12. Generate a self-assigned certificate for https on download server: 
   keytool -genkey -keyalg RSA -alias selfsigned -keystore keystore.jks -storepass <password> -validity 3600 -keysize 2048 
   Copy the key file keystore.jks to /srv/dcc-download-server/conf/, and edit 
   /srv/dcc-download-server/conf/application.yml to add the following section: 
     port: 443 
       keyStore: "../conf/keystore.ks" 
       keyStorePassword: "<key password>" 
    After the change, restart download server: 
    cd /srv/dcc-download-server/bin; sudo ./dcc-download-server restart 
12. Download data from ICGC download server 
    1. Get a list of files and URLs to download: 
       wget https://download.icgc.org/exports 
    2. Download each of those files.
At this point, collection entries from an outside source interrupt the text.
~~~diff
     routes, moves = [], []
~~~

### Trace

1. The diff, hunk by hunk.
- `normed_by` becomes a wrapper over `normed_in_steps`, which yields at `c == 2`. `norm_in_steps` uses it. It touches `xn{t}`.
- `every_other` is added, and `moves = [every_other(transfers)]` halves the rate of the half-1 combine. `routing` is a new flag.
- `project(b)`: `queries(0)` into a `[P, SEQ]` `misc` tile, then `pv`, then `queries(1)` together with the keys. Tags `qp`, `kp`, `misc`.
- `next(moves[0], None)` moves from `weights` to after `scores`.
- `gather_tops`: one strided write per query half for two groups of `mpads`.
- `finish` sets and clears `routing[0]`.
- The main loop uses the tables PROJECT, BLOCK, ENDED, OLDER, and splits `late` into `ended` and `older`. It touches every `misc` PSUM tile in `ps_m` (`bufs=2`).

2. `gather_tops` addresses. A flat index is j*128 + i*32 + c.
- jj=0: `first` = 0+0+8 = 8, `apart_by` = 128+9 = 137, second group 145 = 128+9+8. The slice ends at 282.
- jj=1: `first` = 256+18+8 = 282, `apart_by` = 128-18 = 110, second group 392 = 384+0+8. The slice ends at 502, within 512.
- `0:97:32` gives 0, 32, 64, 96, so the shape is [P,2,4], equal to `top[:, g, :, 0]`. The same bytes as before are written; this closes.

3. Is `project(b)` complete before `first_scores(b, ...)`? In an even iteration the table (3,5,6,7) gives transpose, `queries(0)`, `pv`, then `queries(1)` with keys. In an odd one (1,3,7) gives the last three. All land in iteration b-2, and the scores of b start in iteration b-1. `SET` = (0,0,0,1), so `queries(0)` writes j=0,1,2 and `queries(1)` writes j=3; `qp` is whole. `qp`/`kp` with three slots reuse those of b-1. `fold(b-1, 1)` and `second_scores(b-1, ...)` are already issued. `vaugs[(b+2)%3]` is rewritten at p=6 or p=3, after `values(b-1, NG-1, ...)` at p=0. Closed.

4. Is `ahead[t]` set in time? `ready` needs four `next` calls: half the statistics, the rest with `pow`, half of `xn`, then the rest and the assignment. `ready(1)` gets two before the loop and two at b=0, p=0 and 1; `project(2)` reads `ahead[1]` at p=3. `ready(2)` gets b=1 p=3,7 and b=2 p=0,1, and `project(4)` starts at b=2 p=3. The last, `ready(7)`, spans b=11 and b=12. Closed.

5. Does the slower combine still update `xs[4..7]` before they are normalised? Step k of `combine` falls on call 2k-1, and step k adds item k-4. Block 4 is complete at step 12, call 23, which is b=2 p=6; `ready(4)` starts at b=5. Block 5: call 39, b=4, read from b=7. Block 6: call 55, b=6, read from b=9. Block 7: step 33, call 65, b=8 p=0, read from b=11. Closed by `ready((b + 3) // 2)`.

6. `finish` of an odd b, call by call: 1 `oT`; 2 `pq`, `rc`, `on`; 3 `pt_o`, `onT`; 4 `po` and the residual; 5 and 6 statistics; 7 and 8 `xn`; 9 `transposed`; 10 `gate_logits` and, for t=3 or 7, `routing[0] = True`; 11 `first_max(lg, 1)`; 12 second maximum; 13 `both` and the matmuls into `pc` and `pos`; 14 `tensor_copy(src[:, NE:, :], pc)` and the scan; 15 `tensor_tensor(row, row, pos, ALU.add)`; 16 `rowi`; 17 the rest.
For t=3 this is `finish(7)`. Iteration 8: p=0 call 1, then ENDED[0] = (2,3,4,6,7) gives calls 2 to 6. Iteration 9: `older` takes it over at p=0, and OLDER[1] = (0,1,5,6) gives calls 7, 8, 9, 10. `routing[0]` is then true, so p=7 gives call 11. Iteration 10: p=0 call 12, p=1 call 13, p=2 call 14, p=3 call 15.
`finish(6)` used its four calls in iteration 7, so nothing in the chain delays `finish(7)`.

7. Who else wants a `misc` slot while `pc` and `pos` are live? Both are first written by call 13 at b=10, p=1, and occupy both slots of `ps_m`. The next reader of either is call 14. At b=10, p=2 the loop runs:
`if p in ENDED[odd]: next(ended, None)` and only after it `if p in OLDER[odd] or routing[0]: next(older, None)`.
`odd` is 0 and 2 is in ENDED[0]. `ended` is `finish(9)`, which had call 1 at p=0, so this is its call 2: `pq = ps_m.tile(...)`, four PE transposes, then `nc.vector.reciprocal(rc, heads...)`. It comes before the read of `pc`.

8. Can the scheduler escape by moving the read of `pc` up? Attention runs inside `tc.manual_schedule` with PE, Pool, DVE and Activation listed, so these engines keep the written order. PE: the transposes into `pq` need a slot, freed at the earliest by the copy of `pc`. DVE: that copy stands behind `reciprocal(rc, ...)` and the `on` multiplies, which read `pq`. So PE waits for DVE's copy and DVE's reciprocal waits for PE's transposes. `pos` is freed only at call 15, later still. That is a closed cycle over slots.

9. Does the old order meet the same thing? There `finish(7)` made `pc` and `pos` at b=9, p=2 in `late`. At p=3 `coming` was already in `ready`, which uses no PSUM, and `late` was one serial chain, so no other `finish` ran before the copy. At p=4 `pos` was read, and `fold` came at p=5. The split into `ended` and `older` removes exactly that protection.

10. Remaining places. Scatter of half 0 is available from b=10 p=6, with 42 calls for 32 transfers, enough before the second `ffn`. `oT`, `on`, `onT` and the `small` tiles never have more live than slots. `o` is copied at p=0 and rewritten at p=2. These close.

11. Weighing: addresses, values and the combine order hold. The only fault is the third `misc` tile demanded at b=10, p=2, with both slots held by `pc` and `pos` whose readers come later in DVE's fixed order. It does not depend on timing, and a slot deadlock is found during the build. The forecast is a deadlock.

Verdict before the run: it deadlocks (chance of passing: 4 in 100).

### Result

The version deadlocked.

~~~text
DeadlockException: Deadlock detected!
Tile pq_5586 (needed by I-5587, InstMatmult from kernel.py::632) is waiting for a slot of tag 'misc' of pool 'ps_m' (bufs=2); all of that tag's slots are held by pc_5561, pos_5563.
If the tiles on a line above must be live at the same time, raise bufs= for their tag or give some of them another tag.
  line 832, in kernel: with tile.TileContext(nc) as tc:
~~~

Some of them can be quite large. 
13. Untar data.open.tar and make the directory available to a hdfs node either 
    locally or via NFS. Run the following command on the HDFS node. Due to 
    permission setting, you have to run the command as user hdfs: 
      $> sudo su hdfs 
      $> hdfs dfs -copyFromLocal release_21 /icgc/input 
14. Load index into elasitcsearch. 
   1. Run the following command from a node (e.g., hdfs nodes) with sufficient memory: 
    java -Xmx12g -jar dcc-download-import.jar -i release.tar -es es://<DNS name of elasticsearch master node>:9300 -p LAML-CN       
    Please note you can only import either one project or whole projects. 
    Use "-p" to choose which project to load. Without specifying "-p", 
    the command loads all projects (which takes much longer). 
    If the output says "cluster is in red" or "cluster is in yellow", you can 
    log into elasticsearch nodes, check if elasticsearch is running with 
    sufficient heap space.     
15. Import repository index, must be on the host with the knapsack plugin installed 
    curl -XPOST "http://<dns name of elasticsearch master node>:9200/_import?path=<path_to_repository.tar.gz>" 
16. Restart portal servers: 
    sudo /svr/dcc-portal-server/bin/dcc-portal-server restart 
After all this long setup, if everthing works, you should be able to see the portal at 
https://<DNS of portal external IP> in a browser window. 
1. Command to get list of index in Elasticsearch cluster. Must run on elasticsearch node: 
     curl 'http://localhost:9200/_cat/indices?pretty=1' 
2. Delete an index in Elasticsearch: 
     curl -XDELETE lxv-icgc-elastic01:9200/icgc21-0-3 
3. Command to download latest java import utility: 
     wget 'https://artifacts.oicr.on.ca/artifactory/dcc-release/org/icgc/dcc/dcc-download-import/[RELEASE]/dcc-download-import-[RELEASE].jar'

Thank you for this Brady.

We will use your feedback to help improve the process provided by our automation and CM.